Records for the task Block Start

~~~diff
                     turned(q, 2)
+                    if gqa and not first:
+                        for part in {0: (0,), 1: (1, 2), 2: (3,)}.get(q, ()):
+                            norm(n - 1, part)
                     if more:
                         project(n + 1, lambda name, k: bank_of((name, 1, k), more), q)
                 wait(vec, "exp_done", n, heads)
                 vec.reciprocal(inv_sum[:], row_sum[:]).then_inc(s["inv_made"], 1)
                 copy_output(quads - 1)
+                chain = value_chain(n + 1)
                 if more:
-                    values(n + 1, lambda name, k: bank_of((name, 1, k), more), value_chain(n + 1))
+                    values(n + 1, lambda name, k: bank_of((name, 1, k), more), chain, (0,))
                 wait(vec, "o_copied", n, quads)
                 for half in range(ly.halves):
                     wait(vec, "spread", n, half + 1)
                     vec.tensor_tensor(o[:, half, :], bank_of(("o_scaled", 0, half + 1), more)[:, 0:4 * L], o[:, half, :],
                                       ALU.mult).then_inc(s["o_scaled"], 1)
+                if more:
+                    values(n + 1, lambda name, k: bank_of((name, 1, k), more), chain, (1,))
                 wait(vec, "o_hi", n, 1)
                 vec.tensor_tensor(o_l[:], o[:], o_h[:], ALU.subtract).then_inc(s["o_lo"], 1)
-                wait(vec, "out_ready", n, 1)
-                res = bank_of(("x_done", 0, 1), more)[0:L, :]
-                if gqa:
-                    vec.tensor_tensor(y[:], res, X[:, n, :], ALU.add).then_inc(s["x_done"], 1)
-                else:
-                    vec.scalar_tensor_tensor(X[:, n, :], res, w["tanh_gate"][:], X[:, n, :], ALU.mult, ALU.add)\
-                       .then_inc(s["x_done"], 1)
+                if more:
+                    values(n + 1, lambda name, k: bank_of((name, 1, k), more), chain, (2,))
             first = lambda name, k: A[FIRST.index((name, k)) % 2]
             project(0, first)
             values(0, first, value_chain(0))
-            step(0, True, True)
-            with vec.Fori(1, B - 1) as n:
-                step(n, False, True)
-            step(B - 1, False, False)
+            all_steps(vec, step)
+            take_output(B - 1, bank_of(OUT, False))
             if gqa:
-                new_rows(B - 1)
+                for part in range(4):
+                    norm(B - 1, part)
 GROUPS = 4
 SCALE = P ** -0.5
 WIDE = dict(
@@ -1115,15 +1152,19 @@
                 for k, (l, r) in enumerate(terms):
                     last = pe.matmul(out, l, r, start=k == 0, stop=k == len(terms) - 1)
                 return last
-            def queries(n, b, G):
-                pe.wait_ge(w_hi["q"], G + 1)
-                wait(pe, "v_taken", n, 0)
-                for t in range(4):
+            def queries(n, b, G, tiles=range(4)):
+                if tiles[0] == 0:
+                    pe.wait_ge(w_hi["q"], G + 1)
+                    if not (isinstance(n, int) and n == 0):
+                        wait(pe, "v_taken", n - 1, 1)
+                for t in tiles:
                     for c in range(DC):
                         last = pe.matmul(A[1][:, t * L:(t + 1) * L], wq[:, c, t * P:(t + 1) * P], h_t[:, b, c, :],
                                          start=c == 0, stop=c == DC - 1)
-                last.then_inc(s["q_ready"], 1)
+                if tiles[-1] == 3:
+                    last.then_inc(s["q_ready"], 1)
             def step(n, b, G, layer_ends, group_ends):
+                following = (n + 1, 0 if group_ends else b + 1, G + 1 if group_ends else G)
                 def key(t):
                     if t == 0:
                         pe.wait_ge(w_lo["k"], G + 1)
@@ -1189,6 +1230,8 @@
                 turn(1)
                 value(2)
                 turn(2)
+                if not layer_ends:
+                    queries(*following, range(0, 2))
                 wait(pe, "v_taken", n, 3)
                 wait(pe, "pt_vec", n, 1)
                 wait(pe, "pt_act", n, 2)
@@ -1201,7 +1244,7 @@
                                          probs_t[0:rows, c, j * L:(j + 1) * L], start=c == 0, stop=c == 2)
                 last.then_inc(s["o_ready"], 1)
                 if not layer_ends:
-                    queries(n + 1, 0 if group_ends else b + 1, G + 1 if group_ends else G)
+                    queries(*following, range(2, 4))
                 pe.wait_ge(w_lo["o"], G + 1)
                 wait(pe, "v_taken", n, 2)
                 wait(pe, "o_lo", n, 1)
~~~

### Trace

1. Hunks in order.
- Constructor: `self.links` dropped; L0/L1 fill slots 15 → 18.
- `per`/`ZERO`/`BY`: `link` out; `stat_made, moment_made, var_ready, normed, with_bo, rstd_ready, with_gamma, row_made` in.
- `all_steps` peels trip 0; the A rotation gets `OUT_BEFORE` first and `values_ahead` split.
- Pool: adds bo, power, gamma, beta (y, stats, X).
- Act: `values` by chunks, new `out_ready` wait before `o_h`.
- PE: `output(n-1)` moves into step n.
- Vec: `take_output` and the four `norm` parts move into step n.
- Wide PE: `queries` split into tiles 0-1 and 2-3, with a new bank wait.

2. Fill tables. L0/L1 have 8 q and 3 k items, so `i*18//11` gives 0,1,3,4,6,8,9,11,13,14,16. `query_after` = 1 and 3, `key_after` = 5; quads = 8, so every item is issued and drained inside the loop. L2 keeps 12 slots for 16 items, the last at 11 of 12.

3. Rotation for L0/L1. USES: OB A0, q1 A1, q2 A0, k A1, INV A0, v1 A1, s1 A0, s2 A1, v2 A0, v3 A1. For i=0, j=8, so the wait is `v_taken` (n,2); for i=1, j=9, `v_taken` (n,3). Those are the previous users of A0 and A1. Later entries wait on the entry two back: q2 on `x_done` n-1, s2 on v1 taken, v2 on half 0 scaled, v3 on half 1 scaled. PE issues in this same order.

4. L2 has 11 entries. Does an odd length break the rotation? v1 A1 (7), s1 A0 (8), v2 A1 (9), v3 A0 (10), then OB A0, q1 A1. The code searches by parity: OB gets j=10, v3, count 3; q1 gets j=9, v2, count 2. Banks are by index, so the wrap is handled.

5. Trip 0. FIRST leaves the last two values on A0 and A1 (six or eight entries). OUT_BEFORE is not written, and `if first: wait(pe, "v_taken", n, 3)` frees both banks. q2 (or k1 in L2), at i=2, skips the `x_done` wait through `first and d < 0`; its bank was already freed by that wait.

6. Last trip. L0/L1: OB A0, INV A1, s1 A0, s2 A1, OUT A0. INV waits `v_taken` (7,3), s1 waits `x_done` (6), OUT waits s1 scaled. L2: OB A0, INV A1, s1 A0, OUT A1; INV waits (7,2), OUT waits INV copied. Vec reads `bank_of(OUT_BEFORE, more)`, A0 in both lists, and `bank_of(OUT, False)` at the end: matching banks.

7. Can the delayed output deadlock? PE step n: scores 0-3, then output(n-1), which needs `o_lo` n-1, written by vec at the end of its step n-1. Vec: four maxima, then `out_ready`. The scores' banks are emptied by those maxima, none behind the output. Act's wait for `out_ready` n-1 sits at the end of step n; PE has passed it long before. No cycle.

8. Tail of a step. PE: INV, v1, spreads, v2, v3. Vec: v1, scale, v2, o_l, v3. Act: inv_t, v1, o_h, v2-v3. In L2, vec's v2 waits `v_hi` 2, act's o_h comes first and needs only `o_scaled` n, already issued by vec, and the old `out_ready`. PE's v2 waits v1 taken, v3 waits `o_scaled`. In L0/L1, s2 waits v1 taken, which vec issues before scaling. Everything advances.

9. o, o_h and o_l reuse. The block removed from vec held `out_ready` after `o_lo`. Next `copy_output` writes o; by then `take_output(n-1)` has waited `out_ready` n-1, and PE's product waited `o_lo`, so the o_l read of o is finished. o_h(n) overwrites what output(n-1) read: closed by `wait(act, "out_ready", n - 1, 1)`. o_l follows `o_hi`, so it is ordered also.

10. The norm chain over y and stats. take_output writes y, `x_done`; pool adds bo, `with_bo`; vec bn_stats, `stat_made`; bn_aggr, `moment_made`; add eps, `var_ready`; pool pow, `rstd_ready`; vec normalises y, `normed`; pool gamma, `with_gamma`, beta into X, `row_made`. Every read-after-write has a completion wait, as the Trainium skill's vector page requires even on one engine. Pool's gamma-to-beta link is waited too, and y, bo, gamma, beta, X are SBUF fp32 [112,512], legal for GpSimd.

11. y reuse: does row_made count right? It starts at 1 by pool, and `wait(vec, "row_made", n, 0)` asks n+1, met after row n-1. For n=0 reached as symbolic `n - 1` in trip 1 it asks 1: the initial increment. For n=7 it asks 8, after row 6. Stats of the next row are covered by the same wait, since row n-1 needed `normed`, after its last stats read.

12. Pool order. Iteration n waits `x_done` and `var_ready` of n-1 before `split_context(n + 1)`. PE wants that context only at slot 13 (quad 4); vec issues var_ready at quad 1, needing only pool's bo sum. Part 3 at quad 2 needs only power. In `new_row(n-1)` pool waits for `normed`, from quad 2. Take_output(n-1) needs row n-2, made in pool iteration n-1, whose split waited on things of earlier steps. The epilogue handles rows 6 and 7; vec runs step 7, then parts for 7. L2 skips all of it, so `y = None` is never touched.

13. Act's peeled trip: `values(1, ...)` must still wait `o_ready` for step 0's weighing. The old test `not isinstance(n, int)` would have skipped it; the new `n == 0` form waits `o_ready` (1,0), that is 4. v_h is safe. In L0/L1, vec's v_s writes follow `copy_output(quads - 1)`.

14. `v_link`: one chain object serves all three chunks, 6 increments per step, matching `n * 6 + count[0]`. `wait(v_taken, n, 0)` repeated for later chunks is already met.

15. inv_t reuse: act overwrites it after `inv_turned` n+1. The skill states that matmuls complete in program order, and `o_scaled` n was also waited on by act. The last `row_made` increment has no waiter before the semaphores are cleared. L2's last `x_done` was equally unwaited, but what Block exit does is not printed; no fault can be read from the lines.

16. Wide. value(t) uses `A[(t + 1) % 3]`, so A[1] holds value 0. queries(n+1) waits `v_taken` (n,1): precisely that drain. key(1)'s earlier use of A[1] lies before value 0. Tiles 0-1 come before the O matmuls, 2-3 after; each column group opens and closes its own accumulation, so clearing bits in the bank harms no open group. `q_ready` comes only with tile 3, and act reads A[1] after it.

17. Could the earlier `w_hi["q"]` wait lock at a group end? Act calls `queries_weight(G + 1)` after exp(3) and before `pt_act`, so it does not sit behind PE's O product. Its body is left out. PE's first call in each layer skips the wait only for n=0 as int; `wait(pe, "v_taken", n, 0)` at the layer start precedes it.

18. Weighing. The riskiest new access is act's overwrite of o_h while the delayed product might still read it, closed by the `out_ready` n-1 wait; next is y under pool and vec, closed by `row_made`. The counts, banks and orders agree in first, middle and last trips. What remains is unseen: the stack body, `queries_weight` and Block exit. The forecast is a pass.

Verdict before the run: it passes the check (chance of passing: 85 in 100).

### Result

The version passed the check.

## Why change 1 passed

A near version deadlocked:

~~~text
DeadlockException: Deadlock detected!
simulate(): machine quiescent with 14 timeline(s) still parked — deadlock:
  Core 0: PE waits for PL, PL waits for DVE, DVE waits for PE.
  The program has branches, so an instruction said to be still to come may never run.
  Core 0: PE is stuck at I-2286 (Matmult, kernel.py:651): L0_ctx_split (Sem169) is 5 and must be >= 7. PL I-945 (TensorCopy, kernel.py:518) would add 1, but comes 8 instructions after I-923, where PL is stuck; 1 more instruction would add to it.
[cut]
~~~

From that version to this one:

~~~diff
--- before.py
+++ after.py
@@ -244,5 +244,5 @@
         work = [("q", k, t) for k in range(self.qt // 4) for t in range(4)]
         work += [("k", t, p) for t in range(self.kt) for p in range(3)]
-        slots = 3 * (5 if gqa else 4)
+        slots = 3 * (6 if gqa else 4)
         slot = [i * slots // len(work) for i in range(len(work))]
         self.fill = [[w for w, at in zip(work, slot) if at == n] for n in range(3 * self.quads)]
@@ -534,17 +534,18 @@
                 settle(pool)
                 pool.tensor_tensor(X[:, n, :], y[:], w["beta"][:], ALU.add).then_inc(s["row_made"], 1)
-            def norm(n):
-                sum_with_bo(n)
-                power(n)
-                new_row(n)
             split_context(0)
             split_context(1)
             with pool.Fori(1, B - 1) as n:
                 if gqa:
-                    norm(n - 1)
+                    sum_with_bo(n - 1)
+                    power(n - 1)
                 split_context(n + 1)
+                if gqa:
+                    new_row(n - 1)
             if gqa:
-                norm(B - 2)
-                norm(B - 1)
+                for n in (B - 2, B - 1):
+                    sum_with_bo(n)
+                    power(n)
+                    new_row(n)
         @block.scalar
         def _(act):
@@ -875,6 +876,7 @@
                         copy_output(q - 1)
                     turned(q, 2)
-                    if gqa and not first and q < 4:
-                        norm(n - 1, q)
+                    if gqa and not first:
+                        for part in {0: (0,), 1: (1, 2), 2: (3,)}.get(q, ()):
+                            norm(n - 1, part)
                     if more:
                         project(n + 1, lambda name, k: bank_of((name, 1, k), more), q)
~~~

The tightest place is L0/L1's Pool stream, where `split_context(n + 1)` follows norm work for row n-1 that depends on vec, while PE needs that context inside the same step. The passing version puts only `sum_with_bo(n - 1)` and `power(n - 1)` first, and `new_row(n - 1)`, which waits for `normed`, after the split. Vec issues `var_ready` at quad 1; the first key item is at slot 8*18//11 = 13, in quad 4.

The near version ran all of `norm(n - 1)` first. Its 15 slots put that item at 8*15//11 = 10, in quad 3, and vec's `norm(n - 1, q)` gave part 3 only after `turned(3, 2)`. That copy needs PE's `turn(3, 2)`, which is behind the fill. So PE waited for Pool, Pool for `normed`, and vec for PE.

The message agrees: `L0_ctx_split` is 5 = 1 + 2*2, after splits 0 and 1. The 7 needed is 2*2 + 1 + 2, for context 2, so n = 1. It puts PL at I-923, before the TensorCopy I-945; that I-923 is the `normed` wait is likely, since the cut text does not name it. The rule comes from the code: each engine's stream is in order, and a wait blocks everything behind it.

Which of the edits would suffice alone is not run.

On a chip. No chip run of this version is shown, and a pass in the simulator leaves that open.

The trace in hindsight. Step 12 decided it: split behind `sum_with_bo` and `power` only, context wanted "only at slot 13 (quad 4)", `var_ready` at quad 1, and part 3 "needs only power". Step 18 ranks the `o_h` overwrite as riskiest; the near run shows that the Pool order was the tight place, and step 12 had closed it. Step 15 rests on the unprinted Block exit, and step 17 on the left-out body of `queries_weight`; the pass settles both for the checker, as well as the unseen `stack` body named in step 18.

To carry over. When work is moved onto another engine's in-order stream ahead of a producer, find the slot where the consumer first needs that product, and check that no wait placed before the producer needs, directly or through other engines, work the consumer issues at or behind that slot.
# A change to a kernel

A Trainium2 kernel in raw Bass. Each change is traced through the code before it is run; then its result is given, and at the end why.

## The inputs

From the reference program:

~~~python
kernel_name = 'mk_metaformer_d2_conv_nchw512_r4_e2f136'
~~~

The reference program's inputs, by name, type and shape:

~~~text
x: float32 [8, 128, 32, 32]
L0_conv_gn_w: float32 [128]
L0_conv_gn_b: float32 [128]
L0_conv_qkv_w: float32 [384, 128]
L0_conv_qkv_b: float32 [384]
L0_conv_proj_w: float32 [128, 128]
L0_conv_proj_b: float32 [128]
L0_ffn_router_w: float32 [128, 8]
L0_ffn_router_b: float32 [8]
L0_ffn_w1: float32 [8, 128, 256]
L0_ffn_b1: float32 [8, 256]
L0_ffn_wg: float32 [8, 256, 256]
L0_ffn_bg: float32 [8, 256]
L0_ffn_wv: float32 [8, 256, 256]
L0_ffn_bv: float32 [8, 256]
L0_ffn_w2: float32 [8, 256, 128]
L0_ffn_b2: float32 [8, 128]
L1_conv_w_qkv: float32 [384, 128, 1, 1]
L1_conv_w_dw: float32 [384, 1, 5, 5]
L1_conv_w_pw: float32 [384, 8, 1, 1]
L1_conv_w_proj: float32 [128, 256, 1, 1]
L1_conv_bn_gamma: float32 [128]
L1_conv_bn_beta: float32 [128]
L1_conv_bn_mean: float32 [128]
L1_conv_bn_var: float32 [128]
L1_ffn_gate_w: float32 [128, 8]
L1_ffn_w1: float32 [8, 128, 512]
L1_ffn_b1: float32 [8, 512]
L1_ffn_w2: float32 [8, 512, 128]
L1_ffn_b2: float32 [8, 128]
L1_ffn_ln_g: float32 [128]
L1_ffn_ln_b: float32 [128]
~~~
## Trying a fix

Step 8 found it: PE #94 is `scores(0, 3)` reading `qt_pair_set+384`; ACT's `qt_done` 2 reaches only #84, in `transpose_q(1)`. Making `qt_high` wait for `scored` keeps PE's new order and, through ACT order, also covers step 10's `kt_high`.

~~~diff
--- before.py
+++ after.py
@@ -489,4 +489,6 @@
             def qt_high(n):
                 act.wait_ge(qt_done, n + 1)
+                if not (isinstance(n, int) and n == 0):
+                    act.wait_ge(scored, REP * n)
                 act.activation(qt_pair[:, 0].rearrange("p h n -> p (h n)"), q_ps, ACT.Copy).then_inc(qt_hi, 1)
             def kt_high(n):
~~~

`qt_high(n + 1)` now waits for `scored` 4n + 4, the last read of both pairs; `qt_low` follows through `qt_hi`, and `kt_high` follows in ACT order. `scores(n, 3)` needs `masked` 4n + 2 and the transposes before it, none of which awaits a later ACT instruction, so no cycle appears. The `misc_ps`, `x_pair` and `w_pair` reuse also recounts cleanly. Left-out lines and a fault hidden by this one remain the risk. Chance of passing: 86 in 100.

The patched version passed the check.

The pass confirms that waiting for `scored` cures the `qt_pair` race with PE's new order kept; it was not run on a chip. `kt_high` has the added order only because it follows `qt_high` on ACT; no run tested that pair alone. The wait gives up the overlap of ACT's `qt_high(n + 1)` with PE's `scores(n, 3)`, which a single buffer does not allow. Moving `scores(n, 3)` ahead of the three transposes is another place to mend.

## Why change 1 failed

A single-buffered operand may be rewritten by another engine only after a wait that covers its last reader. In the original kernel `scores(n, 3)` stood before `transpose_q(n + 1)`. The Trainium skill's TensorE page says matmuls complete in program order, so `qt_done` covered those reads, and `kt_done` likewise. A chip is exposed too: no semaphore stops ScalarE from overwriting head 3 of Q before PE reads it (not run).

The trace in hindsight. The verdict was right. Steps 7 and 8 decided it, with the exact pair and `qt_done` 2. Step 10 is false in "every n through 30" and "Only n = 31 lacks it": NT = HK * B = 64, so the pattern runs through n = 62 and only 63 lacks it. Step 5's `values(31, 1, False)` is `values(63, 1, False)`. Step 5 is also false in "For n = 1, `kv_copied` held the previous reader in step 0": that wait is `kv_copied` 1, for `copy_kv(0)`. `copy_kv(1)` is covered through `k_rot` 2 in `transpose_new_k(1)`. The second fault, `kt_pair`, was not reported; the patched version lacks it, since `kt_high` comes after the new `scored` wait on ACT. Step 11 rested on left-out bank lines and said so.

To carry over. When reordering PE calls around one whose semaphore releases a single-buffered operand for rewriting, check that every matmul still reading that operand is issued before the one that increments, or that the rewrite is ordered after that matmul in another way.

Records for the task Block End

--- Problem details ---
Nothing but the lines above from the one containing "is already met." through the one containing "17. Could the" should appear in the answer, each repeated exactly.

--- Output of the exercise ---
14. `v_link`: one chain object serves all three chunks, 6 increments per step, matching `n * 6 + count[0]`. `wait(v_taken, n, 0)` repeated for later chunks is already met.

15. inv_t reuse: act overwrites it after `inv_turned` n+1. The skill states that matmuls complete in program order, and `o_scaled` n was also waited on by act. The last `row_made` increment has no waiter before the semaphores are cleared. L2's last `x_done` was equally unwaited, but what Block exit does is not printed; no fault can be read from the lines.

16. Wide. value(t) uses `A[(t + 1) % 3]`, so A[1] holds value 0. queries(n+1) waits `v_taken` (n,1): precisely that drain. key(1)'s earlier use of A[1] lies before value 0. Tiles 0-1 come before the O matmuls, 2-3 after; each column group opens and closes its own accumulation, so clearing bits in the bank harms no open group. `q_ready` comes only with tile 3, and act reads A[1] after it.

17. Could the earlier `w_hi["q"]` wait lock at a group end? Act calls `queries_weight(G + 1)` after exp(3) and before `pt_act`, so it does not sit behind PE's O product. Its body is left out. PE's first call in each layer skips the wait only for n=0 as int; `wait(pe, "v_taken", n, 0)` at the layer start precedes it.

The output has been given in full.